ODの実践は一見、極めてシンプルです。クライアントやその家族から電話などで支援要請を受けたら24時間以内に治療チームが結成され、クライアントの自宅を訪問。治療チームと本人、家族、友人知人らの関係者が車座になって対話が行われます。
この対話においてはすべての参加者に平等に発言の機会が与えられます。ミーティングは1回につき1時間から1時間半程度で、ミーティングの最後にファシリテーターが結論をまとめます。本人抜きではいかなる決定もされないこともODの重要な原則です。何も決まらなければ「何も決まらなかったこと」が確認されることになります。このミーティングはクライアントの状態が改善するまで、ほぼ毎日のように続けられる場合もあります。

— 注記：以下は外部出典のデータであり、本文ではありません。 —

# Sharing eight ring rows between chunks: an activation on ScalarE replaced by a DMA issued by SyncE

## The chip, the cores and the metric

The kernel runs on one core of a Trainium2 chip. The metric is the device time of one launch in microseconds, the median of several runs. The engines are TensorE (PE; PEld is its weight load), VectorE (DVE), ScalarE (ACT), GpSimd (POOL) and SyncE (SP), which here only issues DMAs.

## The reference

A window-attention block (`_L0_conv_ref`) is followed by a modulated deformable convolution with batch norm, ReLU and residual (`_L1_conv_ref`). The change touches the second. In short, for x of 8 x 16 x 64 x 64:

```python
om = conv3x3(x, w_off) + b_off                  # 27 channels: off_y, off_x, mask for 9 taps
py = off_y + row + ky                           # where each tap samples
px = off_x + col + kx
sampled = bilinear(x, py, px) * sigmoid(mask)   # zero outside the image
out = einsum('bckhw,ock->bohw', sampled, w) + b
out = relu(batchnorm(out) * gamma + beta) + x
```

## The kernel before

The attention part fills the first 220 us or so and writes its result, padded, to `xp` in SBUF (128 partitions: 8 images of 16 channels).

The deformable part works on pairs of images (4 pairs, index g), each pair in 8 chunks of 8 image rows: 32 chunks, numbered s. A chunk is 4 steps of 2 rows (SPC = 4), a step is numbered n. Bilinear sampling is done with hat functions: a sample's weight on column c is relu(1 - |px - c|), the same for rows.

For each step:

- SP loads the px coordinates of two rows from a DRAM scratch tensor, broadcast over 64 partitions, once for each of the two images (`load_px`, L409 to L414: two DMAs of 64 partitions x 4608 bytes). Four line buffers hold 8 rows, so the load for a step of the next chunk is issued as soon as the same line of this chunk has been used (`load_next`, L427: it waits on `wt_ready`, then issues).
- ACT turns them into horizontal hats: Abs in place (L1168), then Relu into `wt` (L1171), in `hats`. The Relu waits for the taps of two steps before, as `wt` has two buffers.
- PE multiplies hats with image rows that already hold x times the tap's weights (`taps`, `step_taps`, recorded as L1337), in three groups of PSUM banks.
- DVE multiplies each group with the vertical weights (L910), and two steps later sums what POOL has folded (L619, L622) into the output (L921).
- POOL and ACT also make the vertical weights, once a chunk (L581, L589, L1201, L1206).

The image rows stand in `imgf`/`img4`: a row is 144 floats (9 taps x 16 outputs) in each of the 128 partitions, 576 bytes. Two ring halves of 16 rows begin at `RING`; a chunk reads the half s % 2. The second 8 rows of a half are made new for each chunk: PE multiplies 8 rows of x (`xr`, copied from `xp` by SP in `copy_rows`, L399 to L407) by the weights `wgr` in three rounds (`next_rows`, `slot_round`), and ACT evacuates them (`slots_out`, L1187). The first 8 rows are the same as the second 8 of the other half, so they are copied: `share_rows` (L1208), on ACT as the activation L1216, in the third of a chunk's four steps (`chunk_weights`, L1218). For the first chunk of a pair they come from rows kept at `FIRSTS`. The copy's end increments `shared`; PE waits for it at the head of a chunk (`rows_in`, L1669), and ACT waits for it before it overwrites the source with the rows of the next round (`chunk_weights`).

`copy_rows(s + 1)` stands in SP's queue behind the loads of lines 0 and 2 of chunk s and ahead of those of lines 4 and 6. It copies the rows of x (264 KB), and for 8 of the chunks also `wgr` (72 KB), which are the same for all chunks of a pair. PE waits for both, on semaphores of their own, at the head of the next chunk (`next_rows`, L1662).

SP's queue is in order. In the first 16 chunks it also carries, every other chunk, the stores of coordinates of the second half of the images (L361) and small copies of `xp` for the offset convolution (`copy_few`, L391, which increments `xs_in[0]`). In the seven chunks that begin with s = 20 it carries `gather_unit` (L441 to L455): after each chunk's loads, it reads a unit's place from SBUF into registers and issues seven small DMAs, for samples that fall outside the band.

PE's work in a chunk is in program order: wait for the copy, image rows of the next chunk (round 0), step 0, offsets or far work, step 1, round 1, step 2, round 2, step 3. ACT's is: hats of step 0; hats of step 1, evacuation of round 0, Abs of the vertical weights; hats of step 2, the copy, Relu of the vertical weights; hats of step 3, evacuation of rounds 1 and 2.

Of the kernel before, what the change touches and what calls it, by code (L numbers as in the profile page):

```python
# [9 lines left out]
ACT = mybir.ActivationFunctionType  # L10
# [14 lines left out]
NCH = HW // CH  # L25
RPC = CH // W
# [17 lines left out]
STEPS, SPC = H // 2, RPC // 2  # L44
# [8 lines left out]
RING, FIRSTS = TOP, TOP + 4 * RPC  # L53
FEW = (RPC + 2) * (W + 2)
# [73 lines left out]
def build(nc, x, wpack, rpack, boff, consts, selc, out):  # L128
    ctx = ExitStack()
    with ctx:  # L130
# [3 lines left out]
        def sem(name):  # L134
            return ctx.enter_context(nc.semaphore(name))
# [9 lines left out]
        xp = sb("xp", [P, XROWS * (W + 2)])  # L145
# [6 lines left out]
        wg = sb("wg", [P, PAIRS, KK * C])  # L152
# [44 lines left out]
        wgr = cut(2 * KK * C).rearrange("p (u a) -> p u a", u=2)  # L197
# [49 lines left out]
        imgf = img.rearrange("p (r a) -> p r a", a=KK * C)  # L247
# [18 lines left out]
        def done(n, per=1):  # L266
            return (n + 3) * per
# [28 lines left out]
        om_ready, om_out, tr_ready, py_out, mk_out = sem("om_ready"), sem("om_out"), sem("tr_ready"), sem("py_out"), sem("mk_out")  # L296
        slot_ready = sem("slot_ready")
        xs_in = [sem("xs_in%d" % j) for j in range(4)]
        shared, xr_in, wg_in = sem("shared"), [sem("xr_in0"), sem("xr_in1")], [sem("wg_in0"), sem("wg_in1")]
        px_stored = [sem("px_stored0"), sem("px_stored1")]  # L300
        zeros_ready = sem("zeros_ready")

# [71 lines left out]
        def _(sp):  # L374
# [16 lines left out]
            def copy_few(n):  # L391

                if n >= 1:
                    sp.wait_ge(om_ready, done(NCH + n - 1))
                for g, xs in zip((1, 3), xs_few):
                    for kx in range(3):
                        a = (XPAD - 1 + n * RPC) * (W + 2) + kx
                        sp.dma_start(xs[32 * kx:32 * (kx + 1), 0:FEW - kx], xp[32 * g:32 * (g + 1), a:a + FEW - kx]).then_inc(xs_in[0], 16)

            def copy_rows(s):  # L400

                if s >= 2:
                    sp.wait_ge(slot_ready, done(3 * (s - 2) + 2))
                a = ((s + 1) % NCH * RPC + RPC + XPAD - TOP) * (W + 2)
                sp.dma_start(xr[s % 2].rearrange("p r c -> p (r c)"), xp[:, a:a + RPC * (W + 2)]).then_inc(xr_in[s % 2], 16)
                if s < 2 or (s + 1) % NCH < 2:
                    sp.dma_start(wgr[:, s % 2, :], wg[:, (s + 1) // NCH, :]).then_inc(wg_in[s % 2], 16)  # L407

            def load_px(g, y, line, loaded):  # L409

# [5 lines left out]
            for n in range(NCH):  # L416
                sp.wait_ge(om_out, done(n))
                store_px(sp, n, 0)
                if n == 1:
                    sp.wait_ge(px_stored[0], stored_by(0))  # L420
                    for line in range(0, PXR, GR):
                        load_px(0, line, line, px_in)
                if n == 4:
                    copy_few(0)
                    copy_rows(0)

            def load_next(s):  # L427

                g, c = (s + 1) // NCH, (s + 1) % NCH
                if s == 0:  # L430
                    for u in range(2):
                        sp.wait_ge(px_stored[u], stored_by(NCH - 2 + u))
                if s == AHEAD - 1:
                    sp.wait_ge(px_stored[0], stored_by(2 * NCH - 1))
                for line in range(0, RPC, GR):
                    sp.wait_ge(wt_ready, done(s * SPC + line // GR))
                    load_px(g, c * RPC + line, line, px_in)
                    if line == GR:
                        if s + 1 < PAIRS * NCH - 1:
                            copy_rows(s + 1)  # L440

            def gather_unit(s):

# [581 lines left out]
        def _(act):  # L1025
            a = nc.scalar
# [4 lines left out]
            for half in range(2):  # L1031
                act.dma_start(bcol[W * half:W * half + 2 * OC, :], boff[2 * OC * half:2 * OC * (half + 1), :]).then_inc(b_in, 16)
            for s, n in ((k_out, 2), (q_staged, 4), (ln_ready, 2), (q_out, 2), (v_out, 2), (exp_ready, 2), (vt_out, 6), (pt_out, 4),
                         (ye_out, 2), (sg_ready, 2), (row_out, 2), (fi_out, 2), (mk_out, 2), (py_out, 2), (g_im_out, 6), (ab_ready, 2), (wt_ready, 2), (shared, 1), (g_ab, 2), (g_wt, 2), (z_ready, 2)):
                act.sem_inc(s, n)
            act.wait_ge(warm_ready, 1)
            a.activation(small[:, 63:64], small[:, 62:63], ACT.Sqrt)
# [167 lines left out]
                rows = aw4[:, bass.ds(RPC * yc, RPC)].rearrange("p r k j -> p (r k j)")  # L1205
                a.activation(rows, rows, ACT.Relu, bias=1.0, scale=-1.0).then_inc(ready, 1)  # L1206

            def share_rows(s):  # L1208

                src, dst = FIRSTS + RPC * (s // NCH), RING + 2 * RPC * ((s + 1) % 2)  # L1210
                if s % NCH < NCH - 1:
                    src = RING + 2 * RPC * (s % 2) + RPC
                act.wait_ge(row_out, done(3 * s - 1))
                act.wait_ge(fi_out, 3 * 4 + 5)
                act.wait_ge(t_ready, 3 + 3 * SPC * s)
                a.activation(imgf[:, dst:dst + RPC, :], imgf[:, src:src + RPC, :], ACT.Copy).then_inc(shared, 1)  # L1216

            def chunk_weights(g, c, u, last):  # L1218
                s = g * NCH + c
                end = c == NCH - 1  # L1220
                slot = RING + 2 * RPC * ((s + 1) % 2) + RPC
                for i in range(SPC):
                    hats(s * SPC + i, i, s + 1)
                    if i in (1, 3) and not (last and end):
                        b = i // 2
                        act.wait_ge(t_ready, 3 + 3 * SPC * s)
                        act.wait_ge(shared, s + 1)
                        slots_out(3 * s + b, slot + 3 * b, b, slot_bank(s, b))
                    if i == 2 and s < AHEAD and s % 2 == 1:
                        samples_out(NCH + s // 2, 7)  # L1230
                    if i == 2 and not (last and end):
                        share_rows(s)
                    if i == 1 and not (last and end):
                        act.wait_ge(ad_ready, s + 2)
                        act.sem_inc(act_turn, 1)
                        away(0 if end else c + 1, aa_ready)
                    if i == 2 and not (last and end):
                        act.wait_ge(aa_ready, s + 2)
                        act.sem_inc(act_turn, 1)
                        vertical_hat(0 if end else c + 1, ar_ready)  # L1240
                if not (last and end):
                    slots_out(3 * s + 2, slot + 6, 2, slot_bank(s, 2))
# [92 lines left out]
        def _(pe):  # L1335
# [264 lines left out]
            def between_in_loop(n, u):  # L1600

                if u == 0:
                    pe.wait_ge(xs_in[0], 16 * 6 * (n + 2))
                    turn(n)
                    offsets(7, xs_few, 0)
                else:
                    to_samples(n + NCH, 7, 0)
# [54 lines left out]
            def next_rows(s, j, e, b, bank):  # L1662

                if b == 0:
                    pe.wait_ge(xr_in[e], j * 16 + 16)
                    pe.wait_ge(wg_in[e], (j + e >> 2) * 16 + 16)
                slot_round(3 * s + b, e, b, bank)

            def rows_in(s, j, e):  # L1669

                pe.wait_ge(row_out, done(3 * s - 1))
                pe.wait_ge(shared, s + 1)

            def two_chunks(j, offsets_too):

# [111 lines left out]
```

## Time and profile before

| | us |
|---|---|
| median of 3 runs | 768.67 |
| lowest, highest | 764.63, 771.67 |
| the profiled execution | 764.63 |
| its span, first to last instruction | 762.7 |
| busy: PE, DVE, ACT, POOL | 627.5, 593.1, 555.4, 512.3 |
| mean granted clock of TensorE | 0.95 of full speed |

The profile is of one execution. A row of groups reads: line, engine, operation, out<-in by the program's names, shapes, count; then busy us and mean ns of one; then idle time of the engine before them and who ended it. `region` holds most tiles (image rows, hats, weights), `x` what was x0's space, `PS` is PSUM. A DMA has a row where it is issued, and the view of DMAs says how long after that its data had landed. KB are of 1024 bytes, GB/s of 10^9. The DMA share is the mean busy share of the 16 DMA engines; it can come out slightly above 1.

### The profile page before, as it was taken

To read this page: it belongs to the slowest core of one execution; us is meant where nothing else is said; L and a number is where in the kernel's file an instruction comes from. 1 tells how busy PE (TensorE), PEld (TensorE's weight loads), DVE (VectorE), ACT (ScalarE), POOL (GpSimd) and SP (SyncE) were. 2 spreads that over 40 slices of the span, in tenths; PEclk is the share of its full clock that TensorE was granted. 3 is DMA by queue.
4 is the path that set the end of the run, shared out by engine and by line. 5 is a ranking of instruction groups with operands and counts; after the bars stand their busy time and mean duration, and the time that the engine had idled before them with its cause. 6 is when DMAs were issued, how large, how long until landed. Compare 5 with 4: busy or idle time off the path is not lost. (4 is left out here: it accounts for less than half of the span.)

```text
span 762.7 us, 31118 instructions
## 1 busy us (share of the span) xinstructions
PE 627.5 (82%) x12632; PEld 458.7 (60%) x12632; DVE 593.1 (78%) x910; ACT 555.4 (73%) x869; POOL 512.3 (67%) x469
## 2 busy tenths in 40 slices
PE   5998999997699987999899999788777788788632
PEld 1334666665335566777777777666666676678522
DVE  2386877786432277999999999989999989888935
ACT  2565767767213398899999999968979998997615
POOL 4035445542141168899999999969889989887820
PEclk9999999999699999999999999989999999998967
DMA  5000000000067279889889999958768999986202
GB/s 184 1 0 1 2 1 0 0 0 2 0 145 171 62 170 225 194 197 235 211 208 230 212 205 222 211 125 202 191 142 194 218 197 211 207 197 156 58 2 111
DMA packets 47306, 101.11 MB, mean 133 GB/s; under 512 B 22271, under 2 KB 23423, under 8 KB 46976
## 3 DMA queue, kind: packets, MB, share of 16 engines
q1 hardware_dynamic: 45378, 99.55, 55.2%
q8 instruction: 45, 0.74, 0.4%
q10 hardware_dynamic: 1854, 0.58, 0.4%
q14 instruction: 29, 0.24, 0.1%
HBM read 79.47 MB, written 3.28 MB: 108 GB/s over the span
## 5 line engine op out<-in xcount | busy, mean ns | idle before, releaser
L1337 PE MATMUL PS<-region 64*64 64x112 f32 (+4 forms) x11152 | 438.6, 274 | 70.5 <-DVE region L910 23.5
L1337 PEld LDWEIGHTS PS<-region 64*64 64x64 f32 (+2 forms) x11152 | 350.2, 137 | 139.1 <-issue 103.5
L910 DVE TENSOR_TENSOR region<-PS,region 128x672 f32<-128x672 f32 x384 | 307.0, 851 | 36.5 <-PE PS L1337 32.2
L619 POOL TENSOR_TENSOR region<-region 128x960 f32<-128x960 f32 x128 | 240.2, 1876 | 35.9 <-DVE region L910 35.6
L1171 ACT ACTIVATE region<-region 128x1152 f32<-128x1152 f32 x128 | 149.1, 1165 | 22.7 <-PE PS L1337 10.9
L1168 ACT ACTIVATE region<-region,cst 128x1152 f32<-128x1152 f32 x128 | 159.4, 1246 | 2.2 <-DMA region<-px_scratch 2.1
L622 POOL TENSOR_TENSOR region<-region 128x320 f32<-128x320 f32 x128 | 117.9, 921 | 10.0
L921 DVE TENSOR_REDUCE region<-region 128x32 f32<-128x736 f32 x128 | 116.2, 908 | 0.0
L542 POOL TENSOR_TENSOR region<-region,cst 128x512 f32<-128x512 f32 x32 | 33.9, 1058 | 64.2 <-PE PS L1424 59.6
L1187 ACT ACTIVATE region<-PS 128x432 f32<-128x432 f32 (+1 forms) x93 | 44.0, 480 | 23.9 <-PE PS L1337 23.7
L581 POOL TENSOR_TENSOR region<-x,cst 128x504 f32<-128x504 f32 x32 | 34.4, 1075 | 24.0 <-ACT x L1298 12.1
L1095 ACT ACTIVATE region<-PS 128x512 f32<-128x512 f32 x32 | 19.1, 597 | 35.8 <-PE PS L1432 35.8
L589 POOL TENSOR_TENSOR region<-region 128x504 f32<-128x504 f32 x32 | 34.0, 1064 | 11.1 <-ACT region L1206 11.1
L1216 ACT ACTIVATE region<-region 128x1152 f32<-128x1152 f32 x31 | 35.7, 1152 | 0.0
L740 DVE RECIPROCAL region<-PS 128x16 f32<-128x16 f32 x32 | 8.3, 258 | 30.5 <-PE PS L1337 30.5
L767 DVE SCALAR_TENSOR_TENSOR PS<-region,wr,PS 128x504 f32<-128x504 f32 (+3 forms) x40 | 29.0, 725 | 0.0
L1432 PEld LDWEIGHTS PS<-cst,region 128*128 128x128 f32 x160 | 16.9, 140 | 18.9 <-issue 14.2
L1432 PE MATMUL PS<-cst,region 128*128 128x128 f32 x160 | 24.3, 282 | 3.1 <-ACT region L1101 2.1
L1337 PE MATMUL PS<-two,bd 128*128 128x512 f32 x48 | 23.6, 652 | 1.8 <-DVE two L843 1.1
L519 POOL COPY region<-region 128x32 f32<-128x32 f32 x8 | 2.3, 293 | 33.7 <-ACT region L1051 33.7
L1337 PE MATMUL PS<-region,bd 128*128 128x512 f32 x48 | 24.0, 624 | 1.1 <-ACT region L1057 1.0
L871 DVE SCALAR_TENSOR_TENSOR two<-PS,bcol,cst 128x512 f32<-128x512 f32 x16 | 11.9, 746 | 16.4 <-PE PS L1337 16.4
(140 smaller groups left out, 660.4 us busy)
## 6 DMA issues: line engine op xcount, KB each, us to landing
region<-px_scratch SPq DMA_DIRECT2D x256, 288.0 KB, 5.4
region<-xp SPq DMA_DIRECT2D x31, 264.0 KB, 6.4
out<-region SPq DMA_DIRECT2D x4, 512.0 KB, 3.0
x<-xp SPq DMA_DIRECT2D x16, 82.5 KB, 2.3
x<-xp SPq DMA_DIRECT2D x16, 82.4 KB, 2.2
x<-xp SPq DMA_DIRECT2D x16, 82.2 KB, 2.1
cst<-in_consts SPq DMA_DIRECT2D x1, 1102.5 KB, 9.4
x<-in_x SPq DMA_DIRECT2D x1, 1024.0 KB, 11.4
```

このようにODの特色は治療者側が「チーム」で介入する点にあります。チームは精神科医、看護師、臨床心理士などで構成されますが、チーム内での序列はありません。皆が自律したセラピストとして対等の立場で対話に加わります。
そして、今後の治療方針を決める治療者同士の話し合いも患者側の前で行われます。これは「リフレクティング reflecting」と呼ばれる家族療法家のトム・アンデルセンによって開発された技法です。診断、見通し、治療方針に関する議論を全て患者の前で開示することで、さらなる対話が促進され患者の意思決定も容易になるということです。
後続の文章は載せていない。